Fleck and Boden bizarrely present Drey as Dunne’s soul mate. Through this cowardly, sentimental nonsense, Drey remains much less than “the keeper of our conscience.” That unique phrase is how William Faulkner described the deep-rooted, unconscious humanism that holds whites in thrall to blacks; it was memorably, dramatically transcribed in Clarence Brown’s great 1949 film of Faulkner’s Intruder in the Dust. (In that movie, a white child who learned to understand a black adult’s dignity stood in for the nation’s gradual, post-WWII enlightenment.)

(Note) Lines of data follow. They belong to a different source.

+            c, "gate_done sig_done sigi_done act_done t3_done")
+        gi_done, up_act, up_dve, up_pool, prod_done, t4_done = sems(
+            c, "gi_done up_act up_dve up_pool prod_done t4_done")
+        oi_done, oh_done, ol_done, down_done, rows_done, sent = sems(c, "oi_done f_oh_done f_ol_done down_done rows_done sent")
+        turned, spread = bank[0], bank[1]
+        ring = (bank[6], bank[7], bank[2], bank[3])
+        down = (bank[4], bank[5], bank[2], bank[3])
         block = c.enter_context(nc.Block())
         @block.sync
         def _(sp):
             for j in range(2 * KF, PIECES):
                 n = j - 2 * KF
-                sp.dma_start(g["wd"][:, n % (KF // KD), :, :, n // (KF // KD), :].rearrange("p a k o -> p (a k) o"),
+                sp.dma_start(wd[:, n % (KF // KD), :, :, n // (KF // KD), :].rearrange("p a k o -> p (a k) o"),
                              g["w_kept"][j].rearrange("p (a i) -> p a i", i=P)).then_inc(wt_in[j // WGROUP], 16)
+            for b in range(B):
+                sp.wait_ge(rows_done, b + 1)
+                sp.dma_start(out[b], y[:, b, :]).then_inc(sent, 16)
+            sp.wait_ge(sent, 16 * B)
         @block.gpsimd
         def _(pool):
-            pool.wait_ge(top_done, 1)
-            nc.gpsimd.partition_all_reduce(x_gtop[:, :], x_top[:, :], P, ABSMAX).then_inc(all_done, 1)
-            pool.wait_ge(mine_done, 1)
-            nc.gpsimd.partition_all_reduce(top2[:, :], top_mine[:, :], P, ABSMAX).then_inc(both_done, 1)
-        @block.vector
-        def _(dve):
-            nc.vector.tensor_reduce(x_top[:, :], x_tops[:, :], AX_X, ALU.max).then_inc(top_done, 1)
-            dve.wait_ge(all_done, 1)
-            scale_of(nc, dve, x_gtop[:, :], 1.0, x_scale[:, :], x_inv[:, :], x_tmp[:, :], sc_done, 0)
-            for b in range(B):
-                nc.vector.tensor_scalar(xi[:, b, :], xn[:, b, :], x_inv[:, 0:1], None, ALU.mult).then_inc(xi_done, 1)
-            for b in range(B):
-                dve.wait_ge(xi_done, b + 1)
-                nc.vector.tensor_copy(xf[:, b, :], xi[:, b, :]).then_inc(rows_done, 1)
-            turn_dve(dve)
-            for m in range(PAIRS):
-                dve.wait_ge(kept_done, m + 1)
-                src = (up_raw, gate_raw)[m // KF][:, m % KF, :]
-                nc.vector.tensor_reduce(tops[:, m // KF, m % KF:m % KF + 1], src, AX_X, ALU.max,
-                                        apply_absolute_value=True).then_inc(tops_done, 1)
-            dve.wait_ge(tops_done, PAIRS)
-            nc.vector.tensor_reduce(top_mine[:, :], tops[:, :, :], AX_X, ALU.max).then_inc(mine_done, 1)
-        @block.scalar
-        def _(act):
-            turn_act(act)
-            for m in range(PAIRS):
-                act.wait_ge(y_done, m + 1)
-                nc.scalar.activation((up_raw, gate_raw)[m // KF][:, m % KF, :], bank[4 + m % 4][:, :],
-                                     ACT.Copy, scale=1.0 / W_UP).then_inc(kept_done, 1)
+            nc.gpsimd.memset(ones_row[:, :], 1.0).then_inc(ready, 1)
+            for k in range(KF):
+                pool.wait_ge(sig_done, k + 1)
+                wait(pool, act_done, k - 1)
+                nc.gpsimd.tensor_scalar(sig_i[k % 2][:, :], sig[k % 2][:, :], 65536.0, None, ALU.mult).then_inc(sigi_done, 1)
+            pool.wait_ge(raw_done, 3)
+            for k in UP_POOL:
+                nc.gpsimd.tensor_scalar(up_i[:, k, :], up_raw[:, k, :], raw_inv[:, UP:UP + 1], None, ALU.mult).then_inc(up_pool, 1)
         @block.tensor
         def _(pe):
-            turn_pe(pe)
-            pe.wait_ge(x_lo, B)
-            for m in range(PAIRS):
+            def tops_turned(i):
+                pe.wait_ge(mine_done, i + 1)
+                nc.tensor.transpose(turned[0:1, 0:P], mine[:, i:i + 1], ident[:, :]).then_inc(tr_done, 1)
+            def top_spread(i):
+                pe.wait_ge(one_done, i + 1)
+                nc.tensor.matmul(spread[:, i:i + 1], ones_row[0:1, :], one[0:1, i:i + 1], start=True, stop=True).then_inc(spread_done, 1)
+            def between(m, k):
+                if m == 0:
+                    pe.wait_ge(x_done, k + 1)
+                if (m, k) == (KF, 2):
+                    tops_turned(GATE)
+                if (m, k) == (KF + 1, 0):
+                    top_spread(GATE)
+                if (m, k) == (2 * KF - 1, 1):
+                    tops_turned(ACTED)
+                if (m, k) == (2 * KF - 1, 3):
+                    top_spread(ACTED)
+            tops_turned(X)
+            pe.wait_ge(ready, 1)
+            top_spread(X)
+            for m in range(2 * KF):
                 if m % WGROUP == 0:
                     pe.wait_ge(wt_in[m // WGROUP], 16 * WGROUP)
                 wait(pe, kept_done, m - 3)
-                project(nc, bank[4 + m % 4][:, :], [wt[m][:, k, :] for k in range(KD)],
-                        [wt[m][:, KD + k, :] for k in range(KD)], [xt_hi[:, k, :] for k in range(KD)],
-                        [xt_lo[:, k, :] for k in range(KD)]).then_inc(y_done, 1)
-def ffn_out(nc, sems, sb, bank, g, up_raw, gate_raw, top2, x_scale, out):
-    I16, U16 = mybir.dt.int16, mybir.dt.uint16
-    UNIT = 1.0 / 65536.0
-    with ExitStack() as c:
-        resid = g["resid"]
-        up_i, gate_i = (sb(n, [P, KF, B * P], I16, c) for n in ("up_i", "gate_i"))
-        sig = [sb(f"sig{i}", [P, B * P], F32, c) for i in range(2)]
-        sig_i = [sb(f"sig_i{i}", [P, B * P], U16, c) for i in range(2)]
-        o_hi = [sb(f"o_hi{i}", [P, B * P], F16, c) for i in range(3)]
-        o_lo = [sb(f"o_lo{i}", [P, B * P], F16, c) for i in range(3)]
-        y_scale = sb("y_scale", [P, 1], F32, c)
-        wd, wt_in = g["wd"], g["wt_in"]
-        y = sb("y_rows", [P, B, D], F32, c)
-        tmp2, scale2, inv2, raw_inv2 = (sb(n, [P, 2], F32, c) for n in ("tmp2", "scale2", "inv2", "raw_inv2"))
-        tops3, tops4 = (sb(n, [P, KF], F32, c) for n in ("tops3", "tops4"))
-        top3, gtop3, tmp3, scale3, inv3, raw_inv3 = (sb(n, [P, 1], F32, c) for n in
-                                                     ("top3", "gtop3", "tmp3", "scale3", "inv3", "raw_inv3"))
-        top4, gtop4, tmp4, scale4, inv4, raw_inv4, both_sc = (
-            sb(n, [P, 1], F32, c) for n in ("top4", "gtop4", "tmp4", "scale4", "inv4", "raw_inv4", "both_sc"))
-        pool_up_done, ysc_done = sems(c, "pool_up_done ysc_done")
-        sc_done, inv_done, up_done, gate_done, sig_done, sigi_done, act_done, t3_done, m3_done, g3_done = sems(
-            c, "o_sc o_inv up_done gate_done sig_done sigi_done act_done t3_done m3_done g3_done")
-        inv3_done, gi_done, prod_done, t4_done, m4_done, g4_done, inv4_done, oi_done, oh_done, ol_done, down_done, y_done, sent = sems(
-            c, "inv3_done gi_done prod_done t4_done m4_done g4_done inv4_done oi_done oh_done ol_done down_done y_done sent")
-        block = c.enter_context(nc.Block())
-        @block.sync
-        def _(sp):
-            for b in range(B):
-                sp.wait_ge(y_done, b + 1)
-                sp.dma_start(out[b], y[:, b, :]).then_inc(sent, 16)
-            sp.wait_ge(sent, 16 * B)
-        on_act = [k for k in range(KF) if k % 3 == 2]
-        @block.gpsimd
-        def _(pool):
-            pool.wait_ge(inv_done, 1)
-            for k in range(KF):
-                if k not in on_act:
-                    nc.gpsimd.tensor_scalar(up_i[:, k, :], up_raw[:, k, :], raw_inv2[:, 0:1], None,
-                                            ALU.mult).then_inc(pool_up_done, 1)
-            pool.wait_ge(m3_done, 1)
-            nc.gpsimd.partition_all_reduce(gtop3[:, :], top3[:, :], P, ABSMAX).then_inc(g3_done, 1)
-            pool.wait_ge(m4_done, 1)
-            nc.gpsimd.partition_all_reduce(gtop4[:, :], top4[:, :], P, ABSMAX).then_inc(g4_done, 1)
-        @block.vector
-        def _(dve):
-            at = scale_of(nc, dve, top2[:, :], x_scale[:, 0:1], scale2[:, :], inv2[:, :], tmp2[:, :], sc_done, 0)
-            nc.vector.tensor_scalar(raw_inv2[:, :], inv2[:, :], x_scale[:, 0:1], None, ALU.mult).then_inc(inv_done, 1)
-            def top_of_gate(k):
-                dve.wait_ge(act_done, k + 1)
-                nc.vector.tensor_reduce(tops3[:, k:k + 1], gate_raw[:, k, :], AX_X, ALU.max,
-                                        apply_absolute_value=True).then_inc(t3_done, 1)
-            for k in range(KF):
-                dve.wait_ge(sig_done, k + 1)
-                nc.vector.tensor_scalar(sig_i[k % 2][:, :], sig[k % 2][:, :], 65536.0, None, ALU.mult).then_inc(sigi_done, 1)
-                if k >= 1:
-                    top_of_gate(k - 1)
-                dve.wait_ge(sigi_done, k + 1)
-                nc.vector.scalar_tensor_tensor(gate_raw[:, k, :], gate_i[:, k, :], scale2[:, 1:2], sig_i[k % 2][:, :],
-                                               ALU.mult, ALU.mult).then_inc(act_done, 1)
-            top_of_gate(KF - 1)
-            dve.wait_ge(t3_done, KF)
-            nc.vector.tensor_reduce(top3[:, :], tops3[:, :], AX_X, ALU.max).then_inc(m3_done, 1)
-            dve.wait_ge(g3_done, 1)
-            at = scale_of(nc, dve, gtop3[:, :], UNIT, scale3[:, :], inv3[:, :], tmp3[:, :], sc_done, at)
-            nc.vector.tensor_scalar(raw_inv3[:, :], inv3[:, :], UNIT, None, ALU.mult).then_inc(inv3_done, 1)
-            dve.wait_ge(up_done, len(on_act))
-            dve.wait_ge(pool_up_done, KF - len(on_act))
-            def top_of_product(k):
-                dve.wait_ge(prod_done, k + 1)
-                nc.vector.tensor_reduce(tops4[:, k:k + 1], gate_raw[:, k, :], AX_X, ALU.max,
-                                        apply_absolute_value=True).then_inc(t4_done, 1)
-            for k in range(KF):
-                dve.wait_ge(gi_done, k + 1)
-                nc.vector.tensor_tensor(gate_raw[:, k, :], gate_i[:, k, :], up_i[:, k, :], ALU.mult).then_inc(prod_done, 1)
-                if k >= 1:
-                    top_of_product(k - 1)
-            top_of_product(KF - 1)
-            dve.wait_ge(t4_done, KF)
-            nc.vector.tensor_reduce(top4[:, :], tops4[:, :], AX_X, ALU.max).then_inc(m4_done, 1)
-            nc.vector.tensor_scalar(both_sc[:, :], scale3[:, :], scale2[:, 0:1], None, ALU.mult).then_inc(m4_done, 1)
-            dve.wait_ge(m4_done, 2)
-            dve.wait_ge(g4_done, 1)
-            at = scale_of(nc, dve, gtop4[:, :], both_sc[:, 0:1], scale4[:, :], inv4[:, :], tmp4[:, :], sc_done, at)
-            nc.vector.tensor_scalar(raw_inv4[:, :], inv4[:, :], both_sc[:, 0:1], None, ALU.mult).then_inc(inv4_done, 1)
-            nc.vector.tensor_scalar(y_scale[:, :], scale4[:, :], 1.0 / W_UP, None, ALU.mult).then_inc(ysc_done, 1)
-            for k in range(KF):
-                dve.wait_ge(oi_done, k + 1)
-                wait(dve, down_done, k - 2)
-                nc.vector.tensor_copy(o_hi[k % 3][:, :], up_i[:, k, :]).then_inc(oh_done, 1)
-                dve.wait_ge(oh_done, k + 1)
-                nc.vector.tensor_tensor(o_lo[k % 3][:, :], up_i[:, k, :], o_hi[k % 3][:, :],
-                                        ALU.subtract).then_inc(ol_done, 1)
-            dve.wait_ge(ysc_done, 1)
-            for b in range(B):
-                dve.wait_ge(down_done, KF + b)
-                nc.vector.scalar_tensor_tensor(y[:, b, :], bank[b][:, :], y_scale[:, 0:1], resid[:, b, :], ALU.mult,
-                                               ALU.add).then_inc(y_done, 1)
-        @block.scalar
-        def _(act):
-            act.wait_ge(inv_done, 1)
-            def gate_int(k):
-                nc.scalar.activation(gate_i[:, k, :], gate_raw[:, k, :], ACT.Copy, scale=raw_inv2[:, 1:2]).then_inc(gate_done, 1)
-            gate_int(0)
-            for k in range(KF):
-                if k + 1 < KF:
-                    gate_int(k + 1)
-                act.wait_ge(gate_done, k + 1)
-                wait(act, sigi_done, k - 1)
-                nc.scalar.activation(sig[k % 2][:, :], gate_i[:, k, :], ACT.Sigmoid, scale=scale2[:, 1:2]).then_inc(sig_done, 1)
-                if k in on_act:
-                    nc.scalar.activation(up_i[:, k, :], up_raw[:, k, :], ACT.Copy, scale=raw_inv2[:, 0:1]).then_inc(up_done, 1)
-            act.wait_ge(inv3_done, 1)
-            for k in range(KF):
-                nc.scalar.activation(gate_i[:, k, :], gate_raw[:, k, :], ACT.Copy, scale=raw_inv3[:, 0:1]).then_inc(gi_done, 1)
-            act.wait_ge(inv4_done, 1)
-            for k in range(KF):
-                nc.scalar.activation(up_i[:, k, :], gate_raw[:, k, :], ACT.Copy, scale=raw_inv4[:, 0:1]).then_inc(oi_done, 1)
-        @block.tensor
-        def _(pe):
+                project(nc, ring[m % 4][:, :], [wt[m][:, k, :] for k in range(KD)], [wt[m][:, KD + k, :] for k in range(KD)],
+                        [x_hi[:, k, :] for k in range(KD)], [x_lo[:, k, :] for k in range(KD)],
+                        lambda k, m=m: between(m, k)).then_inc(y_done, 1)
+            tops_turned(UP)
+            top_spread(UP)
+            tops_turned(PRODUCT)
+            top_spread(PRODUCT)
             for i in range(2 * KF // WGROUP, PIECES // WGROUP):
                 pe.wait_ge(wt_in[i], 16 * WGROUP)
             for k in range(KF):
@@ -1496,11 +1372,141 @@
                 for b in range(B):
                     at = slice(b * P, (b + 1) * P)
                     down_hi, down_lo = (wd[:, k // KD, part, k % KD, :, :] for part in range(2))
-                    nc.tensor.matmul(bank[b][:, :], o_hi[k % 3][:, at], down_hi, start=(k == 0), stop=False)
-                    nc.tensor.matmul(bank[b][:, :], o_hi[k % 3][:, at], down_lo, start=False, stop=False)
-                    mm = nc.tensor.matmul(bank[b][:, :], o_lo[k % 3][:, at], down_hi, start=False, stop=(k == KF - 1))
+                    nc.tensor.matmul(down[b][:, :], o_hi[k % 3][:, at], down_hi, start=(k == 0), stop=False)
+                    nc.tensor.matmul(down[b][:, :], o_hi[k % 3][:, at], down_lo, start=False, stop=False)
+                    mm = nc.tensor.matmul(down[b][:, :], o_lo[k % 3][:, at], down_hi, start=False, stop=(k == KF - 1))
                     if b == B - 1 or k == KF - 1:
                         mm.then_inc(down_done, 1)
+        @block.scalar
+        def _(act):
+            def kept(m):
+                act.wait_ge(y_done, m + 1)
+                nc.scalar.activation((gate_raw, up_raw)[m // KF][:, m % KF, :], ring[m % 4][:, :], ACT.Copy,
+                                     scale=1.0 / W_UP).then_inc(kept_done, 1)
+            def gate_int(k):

Today, Fleck and Boden flaunt their post-9/11 liberal bona fides (not their consciences) through Noam Chomsky/William Zinn asides. Half Nelson contains button-pushing references to history that intersperse each sequence and are read aloud by Dunne’s naive students. The point here: their gradual indoctrination to liberal ideology—and vague class struggle—as a form of enlightenment. (Although it hasn’t helped Dunne any.) All this makes Half Nelson the fakest, most infuriating film on race relations since Boaz Yakin made a hero out of a 14-year-old ghetto Machiavelli who vanquished adult drug-dealers in the 1994 Fresh. Sure enough, Yakin is thanked in the end credits of Half Nelson. I unthank him.

-Armond White
*Recognizes Everything Stelo has ever said about the film can be found in White's review [pic] *


Of course he didn't... [pic]
 07-01-2012, 01:10 AMaway - #6260
TH35
Originally Posted by Illstreet
BTW, "Zodiac" is Fincher's best...

But this debate was already done like 6 months ago.[pic]
Meh... we're wrong critically its the Social Network but lets just move on.